El aislamiento ha encerrado a todo el mundo –nunca mejor dicho– en sus casas, con la consiguiente imposibilidad de verse los padres con sus hijos y los hijos con sus padres, los abuelos con sus nietos, los novios, los hermanos, los tíos, los sobrinos, los amigos... A medida que el confinamiento se ha flexibilizado por decisión de la autoridad o por el relajamiento natural, hemos podido encontrarnos con socios, compañeros de trabajo, colegas, clientes... y también quizá con los afectos geográficamente más cercanos; pero para oírse o verse con quienes están lejos, seguimos pendientes del locutorio carcelario de internet.

Sin previo aviso hemos quedado separados unos de otros, quizá solo por una pared, por una calle, por un límite interprovincial, por un puente clausurado, por un terraplén municipal o por las fuerzas de seguridad que esta vez se han puesto inflexibles. Dependiendo de los lugares en que a cada uno le ha tocado la cuarentena, y gracias a certificados y salvoconductos, algunos han logrado superar las barreras; pero en la mayoría de los casos ha sido imposible, entre otras razones porque es mejor no verse para no contagiarse, ya que a pesar de que estamos bien, nos han dicho que podemos estar mal y complicarle la vida hasta la muerte a quienes más queremos, tanto que si llegaran a morirse, tampoco podríamos estar con ellos... Hay familias a las que la cuarentena ha sorprendido con uno o varios de sus miembros lejos de casa, varados en lugares insólitos del planeta.

Ya dije que no se trata de juzgar ninguna decisión de la autoridad sanitaria: solo estoy aprovechando la ocasión del coronavirus para plantear la necesidad de pelearla acompañados y de darnos tiempo para juntarnos cuando aparezca la próxima pandemia. No despreciemos la formidable vacuna de tener cerca a los que queremos: es bueno para el alma, pero también es una incalculable fortaleza para el sistema inmune.
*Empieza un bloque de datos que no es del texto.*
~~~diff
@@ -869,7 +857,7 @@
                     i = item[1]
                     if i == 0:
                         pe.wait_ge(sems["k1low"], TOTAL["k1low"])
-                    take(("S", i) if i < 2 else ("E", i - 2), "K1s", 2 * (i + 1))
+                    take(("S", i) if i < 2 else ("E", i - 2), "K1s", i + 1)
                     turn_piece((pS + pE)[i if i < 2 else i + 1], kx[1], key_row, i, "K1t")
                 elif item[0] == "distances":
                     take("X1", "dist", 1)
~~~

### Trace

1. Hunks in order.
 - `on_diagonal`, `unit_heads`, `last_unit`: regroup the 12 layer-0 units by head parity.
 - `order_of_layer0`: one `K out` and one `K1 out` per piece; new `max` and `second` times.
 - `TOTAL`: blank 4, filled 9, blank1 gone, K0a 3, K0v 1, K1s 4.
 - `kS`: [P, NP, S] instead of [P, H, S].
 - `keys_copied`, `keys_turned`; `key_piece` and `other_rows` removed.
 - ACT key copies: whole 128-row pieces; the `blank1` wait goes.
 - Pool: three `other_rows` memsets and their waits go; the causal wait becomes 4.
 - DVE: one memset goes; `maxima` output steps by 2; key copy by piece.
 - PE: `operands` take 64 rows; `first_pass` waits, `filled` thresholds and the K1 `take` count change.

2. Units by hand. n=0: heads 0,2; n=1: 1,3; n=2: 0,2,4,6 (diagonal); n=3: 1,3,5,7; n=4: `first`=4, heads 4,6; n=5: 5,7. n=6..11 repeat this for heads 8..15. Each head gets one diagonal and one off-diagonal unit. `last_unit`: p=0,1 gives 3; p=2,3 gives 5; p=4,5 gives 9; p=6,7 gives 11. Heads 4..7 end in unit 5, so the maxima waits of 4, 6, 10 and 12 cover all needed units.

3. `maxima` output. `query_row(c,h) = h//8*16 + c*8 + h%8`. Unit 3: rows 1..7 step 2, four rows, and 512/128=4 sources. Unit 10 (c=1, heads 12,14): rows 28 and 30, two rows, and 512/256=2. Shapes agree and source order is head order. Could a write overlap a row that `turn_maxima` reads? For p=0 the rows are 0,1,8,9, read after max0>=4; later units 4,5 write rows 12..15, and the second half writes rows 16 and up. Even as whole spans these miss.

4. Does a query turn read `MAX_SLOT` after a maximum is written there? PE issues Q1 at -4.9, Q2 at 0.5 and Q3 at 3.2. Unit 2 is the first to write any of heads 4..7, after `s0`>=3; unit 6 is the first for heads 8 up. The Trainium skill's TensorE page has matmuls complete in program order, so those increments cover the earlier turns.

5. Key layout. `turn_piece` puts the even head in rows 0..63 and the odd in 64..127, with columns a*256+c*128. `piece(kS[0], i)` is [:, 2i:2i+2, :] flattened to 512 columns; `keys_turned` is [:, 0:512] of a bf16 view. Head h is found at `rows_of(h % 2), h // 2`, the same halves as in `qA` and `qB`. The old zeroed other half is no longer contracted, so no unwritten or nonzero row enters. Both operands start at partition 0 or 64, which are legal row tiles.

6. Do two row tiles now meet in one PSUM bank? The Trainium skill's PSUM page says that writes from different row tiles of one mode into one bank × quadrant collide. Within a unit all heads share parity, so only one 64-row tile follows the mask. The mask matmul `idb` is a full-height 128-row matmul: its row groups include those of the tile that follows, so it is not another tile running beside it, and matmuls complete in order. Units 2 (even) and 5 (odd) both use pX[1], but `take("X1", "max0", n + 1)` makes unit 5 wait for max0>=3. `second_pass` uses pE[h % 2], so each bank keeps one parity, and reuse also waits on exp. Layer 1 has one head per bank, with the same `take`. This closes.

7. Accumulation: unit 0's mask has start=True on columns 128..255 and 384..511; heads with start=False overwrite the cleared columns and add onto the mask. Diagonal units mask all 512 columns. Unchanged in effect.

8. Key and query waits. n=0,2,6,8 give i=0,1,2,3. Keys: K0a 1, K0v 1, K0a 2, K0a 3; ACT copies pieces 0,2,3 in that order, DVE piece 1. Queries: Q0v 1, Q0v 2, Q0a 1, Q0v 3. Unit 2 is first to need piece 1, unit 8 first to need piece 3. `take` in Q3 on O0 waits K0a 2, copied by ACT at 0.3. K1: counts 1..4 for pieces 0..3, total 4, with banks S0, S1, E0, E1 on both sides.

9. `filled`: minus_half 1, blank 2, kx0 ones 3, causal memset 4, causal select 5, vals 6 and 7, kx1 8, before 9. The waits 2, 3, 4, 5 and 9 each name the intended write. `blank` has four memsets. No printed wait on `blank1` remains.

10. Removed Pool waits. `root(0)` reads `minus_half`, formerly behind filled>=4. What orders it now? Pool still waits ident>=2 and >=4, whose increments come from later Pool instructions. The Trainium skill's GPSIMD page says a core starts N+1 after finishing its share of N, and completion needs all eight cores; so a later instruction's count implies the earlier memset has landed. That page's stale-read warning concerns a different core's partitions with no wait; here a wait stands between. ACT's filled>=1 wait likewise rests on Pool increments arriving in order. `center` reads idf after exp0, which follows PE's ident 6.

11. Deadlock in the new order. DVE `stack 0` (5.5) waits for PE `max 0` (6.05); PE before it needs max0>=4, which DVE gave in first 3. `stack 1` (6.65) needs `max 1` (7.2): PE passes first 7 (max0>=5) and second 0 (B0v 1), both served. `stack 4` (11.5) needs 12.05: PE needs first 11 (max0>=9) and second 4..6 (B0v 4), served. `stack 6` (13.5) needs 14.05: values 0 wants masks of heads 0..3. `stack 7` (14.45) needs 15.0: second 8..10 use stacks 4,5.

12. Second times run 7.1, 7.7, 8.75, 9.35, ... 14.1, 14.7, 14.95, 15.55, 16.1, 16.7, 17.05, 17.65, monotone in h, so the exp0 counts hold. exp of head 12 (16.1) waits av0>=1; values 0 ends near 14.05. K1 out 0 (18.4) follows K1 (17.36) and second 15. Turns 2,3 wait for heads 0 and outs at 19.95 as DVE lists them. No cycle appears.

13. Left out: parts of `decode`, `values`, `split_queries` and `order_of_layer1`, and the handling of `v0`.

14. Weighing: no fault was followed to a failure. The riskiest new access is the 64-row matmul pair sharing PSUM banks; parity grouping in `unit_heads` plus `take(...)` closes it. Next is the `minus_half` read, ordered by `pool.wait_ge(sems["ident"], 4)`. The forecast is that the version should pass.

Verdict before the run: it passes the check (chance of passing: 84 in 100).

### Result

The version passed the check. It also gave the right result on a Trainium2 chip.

Pregúntele a un futbolista si es lo mismo jugar con o sin hinchada; a un ciclista si es más fácil pedalear solo o acompañado; a un piloto si se anima a correr sin escudería; a un soldado si iría a la batalla solo o junto con su pelotón... Pregúntele a un anciano que cuenta los días más caros de su vida sin ver a sus hijos, a sus nietos o bisnietos, si prefiere la soledad o los afectos; le va a contestar que es mejor morir por el virus antes que morirse de tristeza. (O)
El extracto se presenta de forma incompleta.